We investigated the associations between HL and each of the outcome variables in the four multiple regressions models: Model 1: The relationship between HL and carer burden; Model 2: The relationship between HL and EQvalue; Model 3: The relationship between HL and EQvas; Model 4: The relationship between HL and Time.
HL, carer burden, EQvalue, and EQvas were treated as continuous variables in the regression models, using 6-levels of HL.
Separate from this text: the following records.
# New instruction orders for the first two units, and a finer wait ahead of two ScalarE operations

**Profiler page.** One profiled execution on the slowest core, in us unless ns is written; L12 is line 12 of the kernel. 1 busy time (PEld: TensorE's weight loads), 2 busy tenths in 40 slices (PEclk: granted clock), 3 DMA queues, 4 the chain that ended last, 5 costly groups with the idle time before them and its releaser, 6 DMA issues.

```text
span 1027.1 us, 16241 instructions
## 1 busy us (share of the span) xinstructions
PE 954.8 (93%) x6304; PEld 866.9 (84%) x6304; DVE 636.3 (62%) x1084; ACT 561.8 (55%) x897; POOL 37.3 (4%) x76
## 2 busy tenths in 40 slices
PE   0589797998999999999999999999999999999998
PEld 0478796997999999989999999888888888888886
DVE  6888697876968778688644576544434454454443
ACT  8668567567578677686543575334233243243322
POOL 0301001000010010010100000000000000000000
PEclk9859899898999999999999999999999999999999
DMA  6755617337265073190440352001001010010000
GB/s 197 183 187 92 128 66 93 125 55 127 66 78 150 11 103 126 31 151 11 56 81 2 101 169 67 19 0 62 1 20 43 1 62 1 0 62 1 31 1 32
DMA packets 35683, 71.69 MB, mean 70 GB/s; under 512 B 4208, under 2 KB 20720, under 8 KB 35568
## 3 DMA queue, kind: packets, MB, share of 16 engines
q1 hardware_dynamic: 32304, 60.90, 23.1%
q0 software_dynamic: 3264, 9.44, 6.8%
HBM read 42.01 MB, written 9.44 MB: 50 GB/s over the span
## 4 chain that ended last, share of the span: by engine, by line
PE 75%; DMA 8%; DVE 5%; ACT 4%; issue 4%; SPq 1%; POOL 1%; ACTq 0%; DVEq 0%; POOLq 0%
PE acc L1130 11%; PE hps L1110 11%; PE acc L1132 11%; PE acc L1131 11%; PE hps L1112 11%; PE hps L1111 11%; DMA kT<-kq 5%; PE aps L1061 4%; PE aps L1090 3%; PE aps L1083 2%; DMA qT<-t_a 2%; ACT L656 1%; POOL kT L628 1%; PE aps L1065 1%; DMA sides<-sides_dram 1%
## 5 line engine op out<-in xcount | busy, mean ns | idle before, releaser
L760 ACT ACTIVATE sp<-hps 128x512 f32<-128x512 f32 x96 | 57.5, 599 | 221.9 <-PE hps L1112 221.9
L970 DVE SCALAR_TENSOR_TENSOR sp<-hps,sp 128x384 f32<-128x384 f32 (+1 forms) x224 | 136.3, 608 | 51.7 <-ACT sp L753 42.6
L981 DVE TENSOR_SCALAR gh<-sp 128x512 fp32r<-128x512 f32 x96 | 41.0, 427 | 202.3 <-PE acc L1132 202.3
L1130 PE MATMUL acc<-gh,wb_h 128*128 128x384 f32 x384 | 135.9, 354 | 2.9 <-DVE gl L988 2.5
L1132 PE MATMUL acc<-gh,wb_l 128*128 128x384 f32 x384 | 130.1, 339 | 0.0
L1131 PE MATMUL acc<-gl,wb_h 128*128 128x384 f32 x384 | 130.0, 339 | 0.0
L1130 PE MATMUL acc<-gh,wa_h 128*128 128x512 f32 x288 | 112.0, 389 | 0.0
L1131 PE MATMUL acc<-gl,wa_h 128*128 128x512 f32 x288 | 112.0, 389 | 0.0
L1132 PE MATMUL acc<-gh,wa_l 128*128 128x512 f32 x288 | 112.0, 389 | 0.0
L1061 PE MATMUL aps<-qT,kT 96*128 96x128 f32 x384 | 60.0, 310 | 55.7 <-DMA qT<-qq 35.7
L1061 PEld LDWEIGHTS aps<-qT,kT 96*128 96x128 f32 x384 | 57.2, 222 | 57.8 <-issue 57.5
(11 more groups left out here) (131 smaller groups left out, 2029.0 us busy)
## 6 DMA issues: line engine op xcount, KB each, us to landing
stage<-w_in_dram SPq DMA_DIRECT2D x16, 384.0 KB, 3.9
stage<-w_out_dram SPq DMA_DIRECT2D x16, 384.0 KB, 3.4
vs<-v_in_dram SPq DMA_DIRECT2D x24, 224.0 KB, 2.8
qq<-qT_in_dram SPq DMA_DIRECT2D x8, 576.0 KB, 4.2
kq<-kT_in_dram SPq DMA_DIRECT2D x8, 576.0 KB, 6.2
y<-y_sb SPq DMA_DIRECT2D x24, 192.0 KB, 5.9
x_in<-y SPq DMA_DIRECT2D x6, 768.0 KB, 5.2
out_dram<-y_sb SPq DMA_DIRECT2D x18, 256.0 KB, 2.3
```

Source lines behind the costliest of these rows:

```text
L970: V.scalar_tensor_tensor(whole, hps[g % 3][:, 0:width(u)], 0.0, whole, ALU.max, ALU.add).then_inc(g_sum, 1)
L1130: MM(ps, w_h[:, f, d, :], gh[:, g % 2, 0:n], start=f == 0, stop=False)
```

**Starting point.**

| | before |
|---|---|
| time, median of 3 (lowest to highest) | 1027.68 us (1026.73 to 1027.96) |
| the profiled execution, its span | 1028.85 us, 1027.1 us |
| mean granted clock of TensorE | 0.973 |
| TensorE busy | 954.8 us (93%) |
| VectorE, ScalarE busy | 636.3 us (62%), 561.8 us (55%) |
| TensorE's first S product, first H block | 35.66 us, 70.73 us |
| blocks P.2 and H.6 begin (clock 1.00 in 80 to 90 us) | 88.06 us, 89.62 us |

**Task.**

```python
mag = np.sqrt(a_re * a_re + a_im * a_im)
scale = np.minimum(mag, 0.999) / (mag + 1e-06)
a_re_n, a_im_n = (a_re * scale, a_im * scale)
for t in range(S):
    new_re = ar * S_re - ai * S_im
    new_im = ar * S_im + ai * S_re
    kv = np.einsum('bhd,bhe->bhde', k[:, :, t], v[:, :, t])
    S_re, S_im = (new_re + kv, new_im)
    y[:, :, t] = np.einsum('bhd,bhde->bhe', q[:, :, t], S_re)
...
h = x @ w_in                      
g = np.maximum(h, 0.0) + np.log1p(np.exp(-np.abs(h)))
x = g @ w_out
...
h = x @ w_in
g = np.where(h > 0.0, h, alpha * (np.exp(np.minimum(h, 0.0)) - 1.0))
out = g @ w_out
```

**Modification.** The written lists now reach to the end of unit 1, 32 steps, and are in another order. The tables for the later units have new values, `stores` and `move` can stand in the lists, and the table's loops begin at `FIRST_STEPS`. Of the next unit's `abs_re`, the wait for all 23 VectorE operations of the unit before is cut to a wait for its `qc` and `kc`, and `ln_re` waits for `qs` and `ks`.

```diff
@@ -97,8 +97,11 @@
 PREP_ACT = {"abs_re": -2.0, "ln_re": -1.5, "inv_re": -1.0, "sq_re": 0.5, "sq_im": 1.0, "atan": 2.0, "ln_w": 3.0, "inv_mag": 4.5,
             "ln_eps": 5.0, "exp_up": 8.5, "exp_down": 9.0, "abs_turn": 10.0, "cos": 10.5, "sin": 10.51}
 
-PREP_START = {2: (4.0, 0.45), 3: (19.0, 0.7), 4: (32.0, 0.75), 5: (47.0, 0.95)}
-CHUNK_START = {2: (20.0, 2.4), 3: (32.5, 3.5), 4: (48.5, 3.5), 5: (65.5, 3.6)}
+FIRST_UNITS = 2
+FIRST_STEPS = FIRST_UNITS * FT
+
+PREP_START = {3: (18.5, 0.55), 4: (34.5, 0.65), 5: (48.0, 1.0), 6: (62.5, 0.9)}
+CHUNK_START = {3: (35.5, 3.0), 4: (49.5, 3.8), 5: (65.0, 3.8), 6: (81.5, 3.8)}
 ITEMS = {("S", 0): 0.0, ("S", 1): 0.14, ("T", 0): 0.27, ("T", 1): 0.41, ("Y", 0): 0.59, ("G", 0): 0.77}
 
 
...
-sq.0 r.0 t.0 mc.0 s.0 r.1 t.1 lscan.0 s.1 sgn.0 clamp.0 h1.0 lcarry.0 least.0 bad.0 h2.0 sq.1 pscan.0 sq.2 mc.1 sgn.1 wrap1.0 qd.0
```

Model assumptions for the multiple regression analyses were tested. All variables except the Time variable had normally distributed residuals. We therefore used log time transformation [42] to meet the assumptions of linearity of the residuals for the Time variable. One minute was added to the total time for each participant in order to avoid logarithms of zero for these calculations. Linearity was checked using scatterplots and correlation analyses. The linearity between HL and the four outcome variables (carer burden, EQvalue, EQvas, and Time) was weak, and for that reason we further investigated the relationship between variables with boxplots of the quartiles of each outcome variable and HL. No other relationship than linear was found between the outcome variables and HL. Homoscedasticity was checked visually on scatterplots, and there was no substantial deviation from normality. There were no multicollinearity issues in the models (VIF < 2).